A l'aune de Charles de Gaulle, ils sont si petits ces hommes de pouvoir.

Publié le 20 Juin 2010

Je publie un texte de Pierre Régnier qui imagine les ombres des grands hommes et des petits de cette république.

Le plus grand étant le général de Gaulle que certains osent "honorer" à Colombey tout en ayant jamais cessé de trahir sa pensée. Je pense à Jacques Chirac, entre autres, le préféré des français selon les sondages, celui qui vit dans un appartement prêté par un 1er ministre libanais. A cet homme qui, avec Edouard Balladur, théorisa la cohabitation (collaboration?) avec François Mitterrand. Cet homme qui changea d'idées et de positionnements aussi facilement que de chemises tout au long de sa carrière. Cet homme sympathique, disent ceux qui l'ont côtoyé, n'était pas et n'est pas un gaulliste.

 

Charles de Gaulles payé ses dépenses à l'Elysée. Charles de Gaulle est parti en refusant sa retraite de Président de la République affirmant que celle de général lui suffisait. Charles de Gaulle était un homme de pouvoir pour la France et non pour lui-même. Il a quitté deux fois ce pouvoir en 1946 et 1969 de son plein gré.

Je songe à ces prétendus héritiers qui n'ont jamais cessé d'abandonner à d'autres la souveraineté française.

Ø     Tout système qui consisterait à transmettre notre souveraineté à des aréopages internationaux serait incompatibles avec les droits et les devoirs de la République. (1963)

Ø     On peut faire des discours sur l’Europe supra nationale, ce n’est pas difficile : Il est facile d’être un jean foutre! (10 juin 1965)

Ø     Le capitalisme porte en lui-même les motifs d’une insatisfaction massive et perpétuelle.

 

Le général Charles de Gaulle agace aujourd’hui nos dirigeants de droite comme de gauche car les français les jugent à l’aune de cet homme. Ils sont touts petits, ils s’accrochent aux lacets de ses chaussures.

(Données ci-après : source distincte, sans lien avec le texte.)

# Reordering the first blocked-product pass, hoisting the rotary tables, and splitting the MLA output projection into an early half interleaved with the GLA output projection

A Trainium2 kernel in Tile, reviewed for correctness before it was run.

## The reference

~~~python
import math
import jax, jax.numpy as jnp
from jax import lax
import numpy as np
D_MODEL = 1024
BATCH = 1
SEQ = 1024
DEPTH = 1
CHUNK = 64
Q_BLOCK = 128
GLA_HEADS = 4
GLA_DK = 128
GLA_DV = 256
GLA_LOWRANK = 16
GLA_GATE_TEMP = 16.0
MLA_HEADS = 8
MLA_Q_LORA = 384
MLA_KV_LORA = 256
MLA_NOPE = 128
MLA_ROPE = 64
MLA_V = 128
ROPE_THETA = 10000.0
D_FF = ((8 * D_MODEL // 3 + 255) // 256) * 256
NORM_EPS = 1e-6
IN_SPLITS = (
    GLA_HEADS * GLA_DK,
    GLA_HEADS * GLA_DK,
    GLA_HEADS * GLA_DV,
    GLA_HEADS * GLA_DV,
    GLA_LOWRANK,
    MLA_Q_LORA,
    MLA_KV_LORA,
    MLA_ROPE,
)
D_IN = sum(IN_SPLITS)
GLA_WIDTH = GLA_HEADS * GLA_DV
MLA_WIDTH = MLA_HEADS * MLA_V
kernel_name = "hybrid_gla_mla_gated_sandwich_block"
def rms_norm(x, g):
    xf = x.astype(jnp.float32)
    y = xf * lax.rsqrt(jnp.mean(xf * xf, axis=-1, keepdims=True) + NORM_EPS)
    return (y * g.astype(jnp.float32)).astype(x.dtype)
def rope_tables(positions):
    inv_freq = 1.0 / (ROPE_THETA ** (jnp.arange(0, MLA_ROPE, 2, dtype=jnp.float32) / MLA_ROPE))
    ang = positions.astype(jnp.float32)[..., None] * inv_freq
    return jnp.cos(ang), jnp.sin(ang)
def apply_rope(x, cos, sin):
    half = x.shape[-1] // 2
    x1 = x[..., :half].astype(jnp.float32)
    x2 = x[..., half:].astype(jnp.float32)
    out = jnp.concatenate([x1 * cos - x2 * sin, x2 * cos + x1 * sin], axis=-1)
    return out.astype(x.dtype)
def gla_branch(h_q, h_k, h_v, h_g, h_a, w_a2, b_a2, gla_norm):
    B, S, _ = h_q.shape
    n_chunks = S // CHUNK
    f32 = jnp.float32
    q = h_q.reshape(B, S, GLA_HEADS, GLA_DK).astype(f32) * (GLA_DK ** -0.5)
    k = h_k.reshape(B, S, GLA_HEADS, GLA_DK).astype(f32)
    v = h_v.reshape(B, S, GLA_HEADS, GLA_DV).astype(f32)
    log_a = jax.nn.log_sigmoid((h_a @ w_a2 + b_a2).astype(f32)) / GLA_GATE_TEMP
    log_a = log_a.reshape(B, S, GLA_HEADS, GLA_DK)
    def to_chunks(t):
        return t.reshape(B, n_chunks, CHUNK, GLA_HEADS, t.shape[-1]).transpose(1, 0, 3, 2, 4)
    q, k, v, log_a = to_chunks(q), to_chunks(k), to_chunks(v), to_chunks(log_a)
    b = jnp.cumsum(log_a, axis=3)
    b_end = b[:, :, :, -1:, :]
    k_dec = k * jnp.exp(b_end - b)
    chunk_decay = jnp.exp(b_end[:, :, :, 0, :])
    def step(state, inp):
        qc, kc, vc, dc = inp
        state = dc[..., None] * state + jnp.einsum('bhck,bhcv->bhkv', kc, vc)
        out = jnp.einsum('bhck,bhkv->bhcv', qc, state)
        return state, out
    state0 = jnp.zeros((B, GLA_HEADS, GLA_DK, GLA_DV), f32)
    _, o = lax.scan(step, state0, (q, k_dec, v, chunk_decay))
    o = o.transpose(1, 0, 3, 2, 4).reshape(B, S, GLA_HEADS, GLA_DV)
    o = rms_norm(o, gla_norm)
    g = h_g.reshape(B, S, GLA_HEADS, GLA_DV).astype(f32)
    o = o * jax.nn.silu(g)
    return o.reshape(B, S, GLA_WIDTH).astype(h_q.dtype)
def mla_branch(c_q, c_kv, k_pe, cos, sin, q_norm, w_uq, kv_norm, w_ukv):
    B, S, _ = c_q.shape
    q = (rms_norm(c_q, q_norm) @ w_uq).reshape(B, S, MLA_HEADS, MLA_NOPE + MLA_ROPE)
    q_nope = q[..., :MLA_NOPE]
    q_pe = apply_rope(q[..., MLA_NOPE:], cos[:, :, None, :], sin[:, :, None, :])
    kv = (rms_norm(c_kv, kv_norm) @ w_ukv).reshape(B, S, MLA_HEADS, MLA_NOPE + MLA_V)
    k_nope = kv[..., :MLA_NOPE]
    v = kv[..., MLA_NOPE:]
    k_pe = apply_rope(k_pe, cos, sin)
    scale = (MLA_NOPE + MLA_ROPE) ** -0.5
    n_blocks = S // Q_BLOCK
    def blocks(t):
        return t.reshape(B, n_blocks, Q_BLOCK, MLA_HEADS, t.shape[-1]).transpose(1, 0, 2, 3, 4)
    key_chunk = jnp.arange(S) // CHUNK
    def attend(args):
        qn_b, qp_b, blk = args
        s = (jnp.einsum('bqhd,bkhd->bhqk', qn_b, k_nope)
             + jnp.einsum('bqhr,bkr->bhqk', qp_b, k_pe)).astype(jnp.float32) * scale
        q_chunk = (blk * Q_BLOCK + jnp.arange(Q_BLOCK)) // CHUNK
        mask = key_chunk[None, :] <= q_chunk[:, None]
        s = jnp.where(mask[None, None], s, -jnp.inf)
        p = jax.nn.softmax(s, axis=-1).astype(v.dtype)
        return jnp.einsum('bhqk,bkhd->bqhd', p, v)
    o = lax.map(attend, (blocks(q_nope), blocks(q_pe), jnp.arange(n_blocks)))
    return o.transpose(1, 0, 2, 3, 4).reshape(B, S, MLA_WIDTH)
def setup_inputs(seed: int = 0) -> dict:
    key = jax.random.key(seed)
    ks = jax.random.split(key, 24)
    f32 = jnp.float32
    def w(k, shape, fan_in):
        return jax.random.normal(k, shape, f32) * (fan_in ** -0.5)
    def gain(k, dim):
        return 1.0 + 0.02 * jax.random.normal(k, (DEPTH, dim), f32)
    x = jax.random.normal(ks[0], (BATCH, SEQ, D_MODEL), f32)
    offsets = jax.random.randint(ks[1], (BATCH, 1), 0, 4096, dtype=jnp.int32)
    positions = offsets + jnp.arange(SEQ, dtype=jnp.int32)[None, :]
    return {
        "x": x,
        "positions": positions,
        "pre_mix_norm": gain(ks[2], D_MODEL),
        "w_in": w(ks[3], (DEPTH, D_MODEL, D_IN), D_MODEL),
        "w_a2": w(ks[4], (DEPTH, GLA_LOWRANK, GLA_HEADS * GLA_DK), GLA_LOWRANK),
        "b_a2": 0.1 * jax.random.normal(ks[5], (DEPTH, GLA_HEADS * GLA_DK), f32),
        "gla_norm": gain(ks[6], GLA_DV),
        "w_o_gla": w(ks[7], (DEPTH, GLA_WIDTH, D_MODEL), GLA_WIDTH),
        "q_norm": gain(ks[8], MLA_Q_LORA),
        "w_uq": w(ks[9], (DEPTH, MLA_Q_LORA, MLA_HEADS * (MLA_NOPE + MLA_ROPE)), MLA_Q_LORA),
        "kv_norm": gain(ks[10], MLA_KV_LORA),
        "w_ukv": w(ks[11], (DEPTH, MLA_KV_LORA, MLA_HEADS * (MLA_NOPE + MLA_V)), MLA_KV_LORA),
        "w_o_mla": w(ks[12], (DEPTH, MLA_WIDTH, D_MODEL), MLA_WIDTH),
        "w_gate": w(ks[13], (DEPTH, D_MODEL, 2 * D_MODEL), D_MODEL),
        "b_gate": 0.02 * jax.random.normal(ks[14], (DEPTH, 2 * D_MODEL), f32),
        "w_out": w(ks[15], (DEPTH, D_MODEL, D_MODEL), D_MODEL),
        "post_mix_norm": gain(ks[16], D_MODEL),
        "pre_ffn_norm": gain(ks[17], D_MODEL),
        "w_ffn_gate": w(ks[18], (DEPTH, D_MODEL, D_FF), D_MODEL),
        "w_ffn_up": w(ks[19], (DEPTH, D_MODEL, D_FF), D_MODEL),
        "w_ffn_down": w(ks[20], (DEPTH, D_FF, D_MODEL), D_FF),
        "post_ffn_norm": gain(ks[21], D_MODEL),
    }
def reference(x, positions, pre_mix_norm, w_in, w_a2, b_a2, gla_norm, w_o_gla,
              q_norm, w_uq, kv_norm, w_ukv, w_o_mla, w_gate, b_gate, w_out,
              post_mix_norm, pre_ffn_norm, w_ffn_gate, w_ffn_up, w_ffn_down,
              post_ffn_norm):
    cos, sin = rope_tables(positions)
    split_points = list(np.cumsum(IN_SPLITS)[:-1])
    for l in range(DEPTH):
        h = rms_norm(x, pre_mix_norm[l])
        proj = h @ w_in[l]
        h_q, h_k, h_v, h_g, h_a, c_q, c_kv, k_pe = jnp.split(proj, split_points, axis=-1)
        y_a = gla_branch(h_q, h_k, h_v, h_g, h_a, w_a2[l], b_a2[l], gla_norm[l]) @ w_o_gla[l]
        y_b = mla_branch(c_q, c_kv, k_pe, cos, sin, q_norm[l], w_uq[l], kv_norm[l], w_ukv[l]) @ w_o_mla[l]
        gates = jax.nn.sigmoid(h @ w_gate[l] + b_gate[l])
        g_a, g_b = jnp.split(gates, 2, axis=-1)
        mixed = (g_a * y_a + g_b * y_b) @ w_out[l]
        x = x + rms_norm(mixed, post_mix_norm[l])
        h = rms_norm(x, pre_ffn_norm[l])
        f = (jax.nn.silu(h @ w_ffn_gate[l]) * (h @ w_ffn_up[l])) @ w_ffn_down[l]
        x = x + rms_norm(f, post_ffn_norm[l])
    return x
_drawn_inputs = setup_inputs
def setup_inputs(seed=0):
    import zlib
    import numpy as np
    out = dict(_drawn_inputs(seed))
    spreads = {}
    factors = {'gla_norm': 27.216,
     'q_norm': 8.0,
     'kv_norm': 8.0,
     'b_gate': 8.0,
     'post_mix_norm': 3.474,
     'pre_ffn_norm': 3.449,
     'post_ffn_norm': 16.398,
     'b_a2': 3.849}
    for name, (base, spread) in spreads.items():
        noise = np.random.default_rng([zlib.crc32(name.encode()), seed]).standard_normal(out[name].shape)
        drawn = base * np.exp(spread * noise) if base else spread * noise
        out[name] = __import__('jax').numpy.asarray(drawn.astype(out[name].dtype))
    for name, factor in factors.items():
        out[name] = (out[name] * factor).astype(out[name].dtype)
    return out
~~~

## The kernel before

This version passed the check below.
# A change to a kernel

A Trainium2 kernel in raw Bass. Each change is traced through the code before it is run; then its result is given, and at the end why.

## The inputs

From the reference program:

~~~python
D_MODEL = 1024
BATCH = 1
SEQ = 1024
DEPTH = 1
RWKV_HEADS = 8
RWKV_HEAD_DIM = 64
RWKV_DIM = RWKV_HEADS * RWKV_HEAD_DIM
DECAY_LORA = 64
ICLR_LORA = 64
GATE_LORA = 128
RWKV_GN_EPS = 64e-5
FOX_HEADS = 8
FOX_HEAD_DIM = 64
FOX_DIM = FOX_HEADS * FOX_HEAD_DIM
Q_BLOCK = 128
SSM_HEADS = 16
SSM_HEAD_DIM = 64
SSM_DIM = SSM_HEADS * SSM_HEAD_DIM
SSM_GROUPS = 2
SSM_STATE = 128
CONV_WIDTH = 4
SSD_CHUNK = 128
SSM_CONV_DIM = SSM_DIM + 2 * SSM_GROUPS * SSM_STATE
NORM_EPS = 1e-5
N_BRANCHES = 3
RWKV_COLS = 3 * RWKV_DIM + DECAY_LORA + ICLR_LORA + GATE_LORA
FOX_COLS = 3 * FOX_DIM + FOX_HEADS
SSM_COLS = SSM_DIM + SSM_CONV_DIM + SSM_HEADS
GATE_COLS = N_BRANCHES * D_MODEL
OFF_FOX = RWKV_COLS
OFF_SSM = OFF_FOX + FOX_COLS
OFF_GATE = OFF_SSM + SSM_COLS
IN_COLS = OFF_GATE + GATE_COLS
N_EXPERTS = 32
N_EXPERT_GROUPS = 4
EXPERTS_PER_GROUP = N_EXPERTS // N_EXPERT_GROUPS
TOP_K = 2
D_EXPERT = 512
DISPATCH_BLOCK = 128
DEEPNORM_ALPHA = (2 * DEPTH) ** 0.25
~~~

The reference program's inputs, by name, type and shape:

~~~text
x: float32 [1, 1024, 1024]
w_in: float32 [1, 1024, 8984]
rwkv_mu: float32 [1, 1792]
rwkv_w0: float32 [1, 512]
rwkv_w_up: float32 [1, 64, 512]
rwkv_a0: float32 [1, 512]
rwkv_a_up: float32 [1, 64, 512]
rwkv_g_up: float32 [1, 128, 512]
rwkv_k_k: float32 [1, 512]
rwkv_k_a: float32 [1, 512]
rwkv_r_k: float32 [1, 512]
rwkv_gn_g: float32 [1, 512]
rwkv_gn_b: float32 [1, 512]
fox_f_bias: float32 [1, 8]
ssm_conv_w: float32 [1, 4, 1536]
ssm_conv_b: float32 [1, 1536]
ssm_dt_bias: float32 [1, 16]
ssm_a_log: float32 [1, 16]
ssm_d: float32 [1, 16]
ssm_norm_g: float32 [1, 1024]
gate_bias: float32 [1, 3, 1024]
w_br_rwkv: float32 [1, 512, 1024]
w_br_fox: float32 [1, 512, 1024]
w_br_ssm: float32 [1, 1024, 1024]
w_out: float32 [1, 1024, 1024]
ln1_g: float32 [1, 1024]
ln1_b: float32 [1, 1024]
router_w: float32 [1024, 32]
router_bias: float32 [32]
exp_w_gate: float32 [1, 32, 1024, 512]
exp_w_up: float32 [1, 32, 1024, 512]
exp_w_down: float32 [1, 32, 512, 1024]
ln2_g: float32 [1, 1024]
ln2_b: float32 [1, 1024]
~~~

Charles de Gaulle n'était pas pour cette europe au petit pied que nous lègue ces soi-disant héritiers. Que les Gaullistes s'en rendent compte aujourd'hui c'est bien mais surtout qu'ils ne l'oublient pas de nouveau demain.

 

Alors oui de Gaulle c'est le pragmatisme, c'est le courage, c'est l'audace mais c'est surtout « une certaine idée de la France » forte, généreuse mais pas idiote, puissante mais pas insouciante, accueillante mais pas débordée par l'immigration, sévère lorsqu'il le faut, droite et sincère avec ses valeurs: Liberté - Egalité - Fraternité  et désormais pour moi et pour des millions de français Laïcité. Cette France c'est celle de Gaulle. Pas celle des petits compromis entre amis et des prières dans les rues.

             

Charles de Gaulle portait en lui le besoin de transformer la confusion en ordre comme tous les hommes de l’Histoire qui ne sont pas des hommes de théâtre disait André Malraux

 

Gérard Brazon 

           

 

 

Un 18 juin bien particulier de Pierre Régnier

         Je veux faire un reproche à Maxime Lépante, dont on voit partout les images. Certes, il nous montre bien ceux des musulmans, nombreux, qui veulent revenir au Moyen Age en bloquant les rues, alignés les fesses en l’air, dans une République laïque du troisième millénaire. Certes, on ne peut lui reprocher de ne pas montrer les autres musulmans, beaucoup plus nombreux qui sont restés chez eux, parmi lesquels, probablement, sont en majorité ceux qui sont navrés de l’état d’arriération de leurs coreligionnaires venus de partout à la Goutte d’Or pour la démonstration politico-religieuse hebdomadaire. Mais pourquoi Maxime nous laisse-t-il croire qu’il n’y a là que des musulmans ?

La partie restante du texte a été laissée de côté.